-------- DATA SHOWN --------

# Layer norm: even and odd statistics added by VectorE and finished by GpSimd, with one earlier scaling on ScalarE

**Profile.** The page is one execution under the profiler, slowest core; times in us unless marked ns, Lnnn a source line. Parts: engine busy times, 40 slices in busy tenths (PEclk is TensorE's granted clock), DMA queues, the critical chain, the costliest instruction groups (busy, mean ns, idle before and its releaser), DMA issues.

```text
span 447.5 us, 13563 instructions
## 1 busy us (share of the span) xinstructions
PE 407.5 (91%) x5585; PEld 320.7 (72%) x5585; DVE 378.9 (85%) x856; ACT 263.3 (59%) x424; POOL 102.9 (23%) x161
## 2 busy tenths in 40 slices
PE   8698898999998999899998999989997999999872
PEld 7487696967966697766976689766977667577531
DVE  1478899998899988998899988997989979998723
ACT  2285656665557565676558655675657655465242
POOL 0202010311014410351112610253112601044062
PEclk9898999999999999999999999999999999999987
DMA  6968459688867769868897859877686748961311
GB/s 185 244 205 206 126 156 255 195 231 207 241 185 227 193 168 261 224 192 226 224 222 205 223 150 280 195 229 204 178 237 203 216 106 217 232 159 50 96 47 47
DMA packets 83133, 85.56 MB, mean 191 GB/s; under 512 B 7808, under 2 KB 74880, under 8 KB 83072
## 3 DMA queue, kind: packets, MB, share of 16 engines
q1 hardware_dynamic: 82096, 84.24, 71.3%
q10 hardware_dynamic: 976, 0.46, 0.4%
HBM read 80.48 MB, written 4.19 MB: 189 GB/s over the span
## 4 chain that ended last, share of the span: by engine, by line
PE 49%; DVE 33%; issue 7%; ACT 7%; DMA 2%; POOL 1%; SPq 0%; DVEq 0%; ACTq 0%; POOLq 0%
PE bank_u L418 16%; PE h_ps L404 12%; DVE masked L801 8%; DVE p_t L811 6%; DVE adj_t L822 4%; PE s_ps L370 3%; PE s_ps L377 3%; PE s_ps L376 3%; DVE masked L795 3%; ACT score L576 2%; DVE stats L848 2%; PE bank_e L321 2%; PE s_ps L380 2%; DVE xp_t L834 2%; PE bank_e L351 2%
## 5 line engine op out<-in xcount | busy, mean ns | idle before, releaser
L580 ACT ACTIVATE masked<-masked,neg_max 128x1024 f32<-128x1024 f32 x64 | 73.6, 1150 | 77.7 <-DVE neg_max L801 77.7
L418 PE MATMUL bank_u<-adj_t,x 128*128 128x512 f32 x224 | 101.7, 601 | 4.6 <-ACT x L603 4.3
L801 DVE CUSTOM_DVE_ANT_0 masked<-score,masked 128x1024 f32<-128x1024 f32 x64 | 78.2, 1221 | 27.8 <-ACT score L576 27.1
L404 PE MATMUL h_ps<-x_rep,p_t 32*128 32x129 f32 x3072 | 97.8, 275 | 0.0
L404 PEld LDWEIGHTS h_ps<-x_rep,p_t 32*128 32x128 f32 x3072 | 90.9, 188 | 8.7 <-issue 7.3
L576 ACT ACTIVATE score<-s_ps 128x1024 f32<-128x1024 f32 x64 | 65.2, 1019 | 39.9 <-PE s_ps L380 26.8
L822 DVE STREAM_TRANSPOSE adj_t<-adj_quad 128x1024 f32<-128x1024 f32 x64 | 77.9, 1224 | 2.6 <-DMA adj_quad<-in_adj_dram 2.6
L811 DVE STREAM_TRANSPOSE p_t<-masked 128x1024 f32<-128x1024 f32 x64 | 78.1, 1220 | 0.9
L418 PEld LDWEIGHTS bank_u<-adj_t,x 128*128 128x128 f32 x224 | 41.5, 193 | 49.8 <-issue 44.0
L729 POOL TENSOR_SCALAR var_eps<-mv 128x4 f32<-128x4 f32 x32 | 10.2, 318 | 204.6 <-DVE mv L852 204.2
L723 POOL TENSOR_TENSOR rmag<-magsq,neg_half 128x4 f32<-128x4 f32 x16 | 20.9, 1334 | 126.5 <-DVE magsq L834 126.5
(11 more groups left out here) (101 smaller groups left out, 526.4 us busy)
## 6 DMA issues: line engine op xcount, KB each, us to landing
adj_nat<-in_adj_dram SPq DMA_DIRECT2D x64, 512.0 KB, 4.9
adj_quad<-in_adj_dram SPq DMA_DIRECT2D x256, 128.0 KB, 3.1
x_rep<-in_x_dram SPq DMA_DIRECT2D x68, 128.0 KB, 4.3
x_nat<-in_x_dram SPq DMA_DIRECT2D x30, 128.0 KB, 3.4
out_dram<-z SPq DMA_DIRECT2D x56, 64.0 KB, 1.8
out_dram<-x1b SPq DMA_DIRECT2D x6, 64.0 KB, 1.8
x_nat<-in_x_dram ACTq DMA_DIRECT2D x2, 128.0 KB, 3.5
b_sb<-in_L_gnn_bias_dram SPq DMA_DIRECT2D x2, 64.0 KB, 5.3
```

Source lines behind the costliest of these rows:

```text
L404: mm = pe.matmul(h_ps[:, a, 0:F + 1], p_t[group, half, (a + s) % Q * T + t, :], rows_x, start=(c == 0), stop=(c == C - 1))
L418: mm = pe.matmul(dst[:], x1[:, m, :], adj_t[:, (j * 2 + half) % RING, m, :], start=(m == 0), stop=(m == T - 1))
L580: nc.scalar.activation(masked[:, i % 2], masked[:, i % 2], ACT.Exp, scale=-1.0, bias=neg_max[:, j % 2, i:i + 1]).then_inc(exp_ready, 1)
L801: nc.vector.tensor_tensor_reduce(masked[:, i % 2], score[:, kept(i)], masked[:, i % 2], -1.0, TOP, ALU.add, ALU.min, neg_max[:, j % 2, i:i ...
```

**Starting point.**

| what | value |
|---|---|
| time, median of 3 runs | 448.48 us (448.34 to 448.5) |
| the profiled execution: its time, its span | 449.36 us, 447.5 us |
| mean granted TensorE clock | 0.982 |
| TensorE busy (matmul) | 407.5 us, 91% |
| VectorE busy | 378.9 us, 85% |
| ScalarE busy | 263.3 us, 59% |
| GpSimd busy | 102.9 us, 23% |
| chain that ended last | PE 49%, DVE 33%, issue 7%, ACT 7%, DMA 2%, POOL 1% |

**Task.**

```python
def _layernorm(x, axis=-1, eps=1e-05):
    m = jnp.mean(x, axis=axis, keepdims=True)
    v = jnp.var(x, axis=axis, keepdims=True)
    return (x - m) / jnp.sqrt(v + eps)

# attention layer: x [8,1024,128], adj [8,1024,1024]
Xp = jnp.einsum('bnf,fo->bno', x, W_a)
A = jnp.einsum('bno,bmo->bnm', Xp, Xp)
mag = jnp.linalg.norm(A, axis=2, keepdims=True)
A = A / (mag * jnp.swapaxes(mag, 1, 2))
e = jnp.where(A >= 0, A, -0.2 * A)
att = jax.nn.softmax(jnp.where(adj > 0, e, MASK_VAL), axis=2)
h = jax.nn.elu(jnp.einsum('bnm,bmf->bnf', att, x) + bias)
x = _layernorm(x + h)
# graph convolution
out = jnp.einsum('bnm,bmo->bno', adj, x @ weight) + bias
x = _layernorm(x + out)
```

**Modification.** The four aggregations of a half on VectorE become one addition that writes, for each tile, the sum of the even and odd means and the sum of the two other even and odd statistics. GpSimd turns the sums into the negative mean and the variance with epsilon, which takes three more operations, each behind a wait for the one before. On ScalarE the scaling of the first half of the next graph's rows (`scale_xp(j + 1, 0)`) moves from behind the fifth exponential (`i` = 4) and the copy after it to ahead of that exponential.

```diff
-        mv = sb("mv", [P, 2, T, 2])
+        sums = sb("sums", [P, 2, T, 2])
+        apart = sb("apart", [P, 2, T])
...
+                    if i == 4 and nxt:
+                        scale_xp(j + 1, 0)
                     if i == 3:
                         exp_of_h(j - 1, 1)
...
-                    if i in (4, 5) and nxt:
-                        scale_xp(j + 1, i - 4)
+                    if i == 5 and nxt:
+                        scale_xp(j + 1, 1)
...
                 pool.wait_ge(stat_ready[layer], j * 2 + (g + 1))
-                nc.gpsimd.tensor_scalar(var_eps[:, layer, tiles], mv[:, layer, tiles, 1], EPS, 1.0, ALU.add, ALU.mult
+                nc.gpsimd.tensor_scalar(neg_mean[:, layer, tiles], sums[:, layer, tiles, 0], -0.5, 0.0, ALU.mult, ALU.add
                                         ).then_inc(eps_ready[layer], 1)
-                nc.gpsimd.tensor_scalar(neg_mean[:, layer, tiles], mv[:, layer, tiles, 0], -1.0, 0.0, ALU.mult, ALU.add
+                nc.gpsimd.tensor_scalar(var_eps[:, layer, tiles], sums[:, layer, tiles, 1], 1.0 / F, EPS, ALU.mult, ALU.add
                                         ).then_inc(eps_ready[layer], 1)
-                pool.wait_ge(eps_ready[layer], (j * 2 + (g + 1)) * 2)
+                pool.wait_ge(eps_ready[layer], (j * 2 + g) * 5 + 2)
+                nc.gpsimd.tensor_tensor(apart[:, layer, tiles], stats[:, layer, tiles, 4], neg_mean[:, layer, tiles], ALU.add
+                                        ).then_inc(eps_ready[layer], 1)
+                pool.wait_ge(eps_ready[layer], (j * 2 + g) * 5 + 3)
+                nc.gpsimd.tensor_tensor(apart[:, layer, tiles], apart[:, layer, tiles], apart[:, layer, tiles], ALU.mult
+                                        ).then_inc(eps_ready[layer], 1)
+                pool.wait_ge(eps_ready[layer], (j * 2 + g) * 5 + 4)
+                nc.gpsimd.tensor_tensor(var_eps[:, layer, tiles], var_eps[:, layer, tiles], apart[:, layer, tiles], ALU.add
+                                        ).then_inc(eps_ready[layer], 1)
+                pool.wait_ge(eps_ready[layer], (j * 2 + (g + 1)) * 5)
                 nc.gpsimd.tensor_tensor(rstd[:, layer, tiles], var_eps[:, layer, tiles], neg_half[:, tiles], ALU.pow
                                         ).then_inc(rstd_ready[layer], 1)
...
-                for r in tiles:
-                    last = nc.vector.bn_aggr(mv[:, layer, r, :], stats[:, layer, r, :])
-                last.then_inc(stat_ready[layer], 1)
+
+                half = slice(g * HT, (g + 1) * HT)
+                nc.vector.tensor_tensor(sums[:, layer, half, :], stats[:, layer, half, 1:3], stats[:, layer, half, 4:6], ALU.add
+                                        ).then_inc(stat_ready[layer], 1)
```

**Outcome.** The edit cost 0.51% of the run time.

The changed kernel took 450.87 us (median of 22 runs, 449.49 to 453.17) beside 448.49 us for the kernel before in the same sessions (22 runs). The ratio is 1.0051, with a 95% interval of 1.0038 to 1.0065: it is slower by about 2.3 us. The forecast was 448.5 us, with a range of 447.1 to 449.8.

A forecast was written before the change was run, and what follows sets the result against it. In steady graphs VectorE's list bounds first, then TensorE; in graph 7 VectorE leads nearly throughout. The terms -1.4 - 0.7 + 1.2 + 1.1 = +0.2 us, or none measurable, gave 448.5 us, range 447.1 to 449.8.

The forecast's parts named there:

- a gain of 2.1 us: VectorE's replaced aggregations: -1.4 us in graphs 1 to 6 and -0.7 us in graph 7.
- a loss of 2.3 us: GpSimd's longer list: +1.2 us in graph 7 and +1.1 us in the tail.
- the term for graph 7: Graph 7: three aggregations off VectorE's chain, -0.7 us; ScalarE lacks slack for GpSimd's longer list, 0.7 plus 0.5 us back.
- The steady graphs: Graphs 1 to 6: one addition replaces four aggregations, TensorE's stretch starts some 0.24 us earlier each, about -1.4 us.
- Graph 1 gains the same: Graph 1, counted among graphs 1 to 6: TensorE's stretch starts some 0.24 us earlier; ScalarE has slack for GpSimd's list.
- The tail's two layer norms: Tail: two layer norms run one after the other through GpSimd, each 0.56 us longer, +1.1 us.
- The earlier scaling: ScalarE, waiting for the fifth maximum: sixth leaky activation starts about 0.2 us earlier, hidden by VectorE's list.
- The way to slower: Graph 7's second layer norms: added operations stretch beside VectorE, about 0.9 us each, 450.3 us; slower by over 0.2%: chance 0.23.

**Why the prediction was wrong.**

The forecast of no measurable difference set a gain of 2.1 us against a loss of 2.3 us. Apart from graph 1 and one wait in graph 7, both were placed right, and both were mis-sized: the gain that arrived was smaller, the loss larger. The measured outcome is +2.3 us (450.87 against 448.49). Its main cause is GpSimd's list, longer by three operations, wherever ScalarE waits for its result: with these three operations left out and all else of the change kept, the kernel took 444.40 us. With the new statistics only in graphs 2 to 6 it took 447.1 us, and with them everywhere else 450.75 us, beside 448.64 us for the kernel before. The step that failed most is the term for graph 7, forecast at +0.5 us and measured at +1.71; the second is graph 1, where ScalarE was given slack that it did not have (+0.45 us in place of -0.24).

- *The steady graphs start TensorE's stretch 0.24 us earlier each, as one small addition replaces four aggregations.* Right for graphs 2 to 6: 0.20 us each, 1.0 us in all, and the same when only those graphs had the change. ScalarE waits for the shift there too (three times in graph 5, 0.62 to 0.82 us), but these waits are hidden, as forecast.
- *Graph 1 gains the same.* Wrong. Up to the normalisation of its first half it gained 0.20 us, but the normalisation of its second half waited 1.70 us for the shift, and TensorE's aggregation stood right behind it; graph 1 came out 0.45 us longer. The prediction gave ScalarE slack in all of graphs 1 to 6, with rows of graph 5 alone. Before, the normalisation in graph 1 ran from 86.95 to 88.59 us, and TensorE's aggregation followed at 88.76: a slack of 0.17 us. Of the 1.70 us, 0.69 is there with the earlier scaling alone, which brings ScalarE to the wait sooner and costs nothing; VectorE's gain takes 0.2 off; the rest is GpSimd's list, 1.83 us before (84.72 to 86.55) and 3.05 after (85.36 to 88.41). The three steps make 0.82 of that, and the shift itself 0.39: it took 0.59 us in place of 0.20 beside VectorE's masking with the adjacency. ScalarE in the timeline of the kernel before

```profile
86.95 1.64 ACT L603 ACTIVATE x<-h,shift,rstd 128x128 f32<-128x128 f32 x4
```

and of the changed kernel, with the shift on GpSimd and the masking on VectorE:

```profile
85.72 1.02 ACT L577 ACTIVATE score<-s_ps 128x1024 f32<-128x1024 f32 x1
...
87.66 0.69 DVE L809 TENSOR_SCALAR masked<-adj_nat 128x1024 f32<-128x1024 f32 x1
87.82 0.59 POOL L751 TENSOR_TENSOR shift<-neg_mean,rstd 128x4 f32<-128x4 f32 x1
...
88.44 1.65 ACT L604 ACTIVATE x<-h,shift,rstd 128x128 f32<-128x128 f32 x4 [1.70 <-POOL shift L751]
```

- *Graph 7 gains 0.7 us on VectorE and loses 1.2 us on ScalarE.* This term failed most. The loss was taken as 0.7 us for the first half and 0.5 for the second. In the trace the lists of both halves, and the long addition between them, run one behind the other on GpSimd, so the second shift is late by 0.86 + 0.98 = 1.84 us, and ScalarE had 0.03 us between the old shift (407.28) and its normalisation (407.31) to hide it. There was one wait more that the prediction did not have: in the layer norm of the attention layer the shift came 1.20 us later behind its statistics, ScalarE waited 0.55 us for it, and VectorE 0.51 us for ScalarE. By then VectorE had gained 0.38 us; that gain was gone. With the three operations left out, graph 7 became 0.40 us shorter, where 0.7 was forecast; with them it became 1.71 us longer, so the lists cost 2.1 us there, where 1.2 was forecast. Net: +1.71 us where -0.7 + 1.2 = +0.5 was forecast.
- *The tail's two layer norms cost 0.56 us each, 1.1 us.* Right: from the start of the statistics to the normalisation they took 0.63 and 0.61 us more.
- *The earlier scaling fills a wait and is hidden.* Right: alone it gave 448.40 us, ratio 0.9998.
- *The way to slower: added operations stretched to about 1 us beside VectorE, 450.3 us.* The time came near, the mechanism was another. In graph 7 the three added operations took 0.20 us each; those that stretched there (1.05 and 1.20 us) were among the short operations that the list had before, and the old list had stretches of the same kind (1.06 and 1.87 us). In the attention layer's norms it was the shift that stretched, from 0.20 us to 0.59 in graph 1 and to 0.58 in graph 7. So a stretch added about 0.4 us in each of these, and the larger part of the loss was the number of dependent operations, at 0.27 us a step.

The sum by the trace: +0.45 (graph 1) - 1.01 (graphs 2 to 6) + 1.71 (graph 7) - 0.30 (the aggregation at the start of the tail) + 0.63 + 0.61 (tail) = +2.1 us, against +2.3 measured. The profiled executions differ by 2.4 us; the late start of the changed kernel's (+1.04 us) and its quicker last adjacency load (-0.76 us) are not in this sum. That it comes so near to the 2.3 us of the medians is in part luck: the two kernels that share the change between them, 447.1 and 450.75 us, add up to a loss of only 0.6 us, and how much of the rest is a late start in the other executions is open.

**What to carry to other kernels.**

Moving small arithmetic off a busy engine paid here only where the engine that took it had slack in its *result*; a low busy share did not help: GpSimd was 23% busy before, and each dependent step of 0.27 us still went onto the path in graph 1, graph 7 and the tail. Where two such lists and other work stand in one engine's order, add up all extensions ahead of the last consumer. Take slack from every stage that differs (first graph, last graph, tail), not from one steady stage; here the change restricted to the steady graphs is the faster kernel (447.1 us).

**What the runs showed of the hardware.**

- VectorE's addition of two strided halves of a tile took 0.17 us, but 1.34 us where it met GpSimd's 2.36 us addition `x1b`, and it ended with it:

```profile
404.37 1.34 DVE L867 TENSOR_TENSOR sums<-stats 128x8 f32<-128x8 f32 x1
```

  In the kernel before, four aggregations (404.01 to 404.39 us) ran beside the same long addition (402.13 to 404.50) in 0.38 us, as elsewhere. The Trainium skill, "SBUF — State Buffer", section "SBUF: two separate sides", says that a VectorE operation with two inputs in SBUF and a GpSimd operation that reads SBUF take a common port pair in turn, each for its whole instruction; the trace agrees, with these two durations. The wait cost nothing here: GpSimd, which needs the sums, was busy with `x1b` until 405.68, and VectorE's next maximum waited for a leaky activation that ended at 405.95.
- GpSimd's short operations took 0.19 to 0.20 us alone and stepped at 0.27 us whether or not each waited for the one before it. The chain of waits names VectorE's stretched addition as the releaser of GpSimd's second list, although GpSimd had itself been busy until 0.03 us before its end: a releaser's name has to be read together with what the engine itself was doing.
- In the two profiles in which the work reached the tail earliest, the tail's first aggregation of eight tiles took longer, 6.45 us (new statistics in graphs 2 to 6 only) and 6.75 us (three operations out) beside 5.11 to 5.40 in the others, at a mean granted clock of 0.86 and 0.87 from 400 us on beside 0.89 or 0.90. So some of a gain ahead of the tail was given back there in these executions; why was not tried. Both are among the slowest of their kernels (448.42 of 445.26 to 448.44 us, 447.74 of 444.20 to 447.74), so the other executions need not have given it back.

--------
-------- DATA SHOWN --------

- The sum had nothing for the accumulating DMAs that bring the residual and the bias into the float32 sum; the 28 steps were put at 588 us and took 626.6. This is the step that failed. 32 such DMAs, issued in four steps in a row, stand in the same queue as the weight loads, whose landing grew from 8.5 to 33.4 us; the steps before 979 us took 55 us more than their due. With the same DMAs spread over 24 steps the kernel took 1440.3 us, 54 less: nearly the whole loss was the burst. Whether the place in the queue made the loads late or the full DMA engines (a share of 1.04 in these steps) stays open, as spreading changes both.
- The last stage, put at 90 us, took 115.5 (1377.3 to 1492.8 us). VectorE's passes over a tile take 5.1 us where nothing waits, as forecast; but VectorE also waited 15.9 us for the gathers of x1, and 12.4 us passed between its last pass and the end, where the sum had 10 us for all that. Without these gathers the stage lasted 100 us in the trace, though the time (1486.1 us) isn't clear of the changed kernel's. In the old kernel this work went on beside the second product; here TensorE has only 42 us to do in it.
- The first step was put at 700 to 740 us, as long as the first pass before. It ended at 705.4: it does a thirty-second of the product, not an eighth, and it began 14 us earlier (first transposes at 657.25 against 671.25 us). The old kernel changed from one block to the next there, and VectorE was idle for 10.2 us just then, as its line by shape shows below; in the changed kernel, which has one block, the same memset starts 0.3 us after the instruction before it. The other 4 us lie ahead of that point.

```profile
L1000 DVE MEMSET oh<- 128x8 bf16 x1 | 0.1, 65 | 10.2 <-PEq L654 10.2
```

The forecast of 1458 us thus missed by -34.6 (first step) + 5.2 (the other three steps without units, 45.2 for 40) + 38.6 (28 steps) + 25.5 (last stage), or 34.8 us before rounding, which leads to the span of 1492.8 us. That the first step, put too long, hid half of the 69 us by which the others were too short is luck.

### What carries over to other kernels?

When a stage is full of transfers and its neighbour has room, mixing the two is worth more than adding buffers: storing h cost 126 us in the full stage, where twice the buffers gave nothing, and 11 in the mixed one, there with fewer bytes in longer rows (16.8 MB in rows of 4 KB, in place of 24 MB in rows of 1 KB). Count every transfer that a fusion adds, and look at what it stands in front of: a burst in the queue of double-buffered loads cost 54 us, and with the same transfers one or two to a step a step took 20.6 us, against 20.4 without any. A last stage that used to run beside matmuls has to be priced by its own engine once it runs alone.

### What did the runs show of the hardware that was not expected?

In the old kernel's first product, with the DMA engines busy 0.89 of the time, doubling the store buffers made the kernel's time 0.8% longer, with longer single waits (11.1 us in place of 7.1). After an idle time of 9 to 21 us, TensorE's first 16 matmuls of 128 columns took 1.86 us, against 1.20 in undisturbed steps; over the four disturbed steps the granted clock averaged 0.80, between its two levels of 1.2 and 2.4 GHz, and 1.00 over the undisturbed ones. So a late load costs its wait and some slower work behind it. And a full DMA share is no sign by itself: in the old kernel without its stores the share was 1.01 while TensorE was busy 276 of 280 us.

--------

Nothing but the lines holding the word "mult" should be returned from the listing above.

— EXERCISE RESULT —
-                nc.gpsimd.tensor_scalar(var_eps[:, layer, tiles], mv[:, layer, tiles, 1], EPS, 1.0, ALU.add, ALU.mult
+                nc.gpsimd.tensor_scalar(neg_mean[:, layer, tiles], sums[:, layer, tiles, 0], -0.5, 0.0, ALU.mult, ALU.add
-                nc.gpsimd.tensor_scalar(neg_mean[:, layer, tiles], mv[:, layer, tiles, 0], -1.0, 0.0, ALU.mult, ALU.add
+                nc.gpsimd.tensor_scalar(var_eps[:, layer, tiles], sums[:, layer, tiles, 1], 1.0 / F, EPS, ALU.mult, ALU.add
+                nc.gpsimd.tensor_tensor(apart[:, layer, tiles], apart[:, layer, tiles], apart[:, layer, tiles], ALU.mult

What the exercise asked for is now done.